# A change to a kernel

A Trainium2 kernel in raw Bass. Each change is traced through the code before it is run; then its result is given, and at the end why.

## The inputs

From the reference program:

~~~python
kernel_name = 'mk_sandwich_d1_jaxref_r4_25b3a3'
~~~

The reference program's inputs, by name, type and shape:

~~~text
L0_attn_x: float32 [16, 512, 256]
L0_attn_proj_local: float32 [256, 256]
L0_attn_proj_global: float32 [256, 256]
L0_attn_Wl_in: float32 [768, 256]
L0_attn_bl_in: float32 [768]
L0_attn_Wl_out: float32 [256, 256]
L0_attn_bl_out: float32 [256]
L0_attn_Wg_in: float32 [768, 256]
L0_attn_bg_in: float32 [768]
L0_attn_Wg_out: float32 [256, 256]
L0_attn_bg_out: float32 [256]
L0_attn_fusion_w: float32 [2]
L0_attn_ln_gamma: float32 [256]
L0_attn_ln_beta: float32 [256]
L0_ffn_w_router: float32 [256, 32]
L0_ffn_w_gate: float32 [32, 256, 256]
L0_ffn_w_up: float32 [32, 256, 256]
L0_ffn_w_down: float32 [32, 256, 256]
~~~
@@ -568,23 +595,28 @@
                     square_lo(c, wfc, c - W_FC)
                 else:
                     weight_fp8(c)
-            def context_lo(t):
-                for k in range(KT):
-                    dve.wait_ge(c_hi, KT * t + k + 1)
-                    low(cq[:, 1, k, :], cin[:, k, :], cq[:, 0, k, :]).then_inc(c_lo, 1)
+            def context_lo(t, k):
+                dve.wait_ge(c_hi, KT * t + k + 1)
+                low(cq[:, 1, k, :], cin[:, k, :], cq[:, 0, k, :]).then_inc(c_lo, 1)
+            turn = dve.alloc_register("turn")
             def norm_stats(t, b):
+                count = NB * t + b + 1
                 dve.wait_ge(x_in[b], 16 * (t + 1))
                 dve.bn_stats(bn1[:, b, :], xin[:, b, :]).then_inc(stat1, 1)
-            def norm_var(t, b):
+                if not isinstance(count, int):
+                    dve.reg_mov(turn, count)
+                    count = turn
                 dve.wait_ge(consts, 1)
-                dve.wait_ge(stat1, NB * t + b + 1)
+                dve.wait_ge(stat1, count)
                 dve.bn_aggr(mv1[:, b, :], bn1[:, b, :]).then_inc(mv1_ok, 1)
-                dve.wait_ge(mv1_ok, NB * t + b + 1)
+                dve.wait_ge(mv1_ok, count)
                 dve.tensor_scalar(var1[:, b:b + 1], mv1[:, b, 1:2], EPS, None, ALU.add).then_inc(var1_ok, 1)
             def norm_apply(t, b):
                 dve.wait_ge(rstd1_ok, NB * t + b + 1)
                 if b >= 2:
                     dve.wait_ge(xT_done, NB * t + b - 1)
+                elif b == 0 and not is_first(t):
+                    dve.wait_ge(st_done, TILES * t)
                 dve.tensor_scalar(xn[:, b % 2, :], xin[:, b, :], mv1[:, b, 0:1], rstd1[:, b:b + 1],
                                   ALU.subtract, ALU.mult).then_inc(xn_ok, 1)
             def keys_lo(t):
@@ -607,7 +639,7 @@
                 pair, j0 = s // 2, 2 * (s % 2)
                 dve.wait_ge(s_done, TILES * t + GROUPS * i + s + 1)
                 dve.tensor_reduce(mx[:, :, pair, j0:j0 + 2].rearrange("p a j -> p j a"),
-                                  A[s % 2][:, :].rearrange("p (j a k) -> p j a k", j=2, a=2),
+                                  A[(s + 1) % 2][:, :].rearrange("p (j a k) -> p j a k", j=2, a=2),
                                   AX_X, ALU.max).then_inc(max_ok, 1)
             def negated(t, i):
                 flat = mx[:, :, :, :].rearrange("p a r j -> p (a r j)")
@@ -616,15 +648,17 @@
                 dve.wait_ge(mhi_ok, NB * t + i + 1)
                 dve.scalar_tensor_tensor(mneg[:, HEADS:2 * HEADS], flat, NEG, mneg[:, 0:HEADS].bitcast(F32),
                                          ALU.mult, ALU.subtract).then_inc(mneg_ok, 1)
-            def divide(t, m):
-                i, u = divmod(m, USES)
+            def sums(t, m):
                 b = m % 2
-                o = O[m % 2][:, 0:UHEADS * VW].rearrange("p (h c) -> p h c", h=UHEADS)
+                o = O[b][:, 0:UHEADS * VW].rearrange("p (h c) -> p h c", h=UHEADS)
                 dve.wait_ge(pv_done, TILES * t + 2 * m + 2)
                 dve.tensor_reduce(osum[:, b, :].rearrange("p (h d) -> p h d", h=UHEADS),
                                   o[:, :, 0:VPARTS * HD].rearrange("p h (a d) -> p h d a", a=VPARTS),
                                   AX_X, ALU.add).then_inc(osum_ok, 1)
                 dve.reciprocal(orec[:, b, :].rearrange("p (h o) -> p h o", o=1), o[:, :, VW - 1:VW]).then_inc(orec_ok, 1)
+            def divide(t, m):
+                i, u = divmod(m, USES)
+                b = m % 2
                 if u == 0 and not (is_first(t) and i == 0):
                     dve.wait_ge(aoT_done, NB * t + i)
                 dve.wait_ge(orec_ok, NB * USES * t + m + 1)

Aim of the task
In exact wording, restate the lines of the data above from the first through the one holding "L0_attn_bl_out: float32 [256]", and stop after that line.

Response
# A change to a kernel

A Trainium2 kernel in raw Bass. Each change is traced through the code before it is run; then its result is given, and at the end why.

## The inputs

From the reference program:

~~~python
kernel_name = 'mk_sandwich_d1_jaxref_r4_25b3a3'
~~~

The reference program's inputs, by name, type and shape:

~~~text
L0_attn_x: float32 [16, 512, 256]
L0_attn_proj_local: float32 [256, 256]
L0_attn_proj_global: float32 [256, 256]
L0_attn_Wl_in: float32 [768, 256]
L0_attn_bl_in: float32 [768]
L0_attn_Wl_out: float32 [256, 256]
L0_attn_bl_out: float32 [256]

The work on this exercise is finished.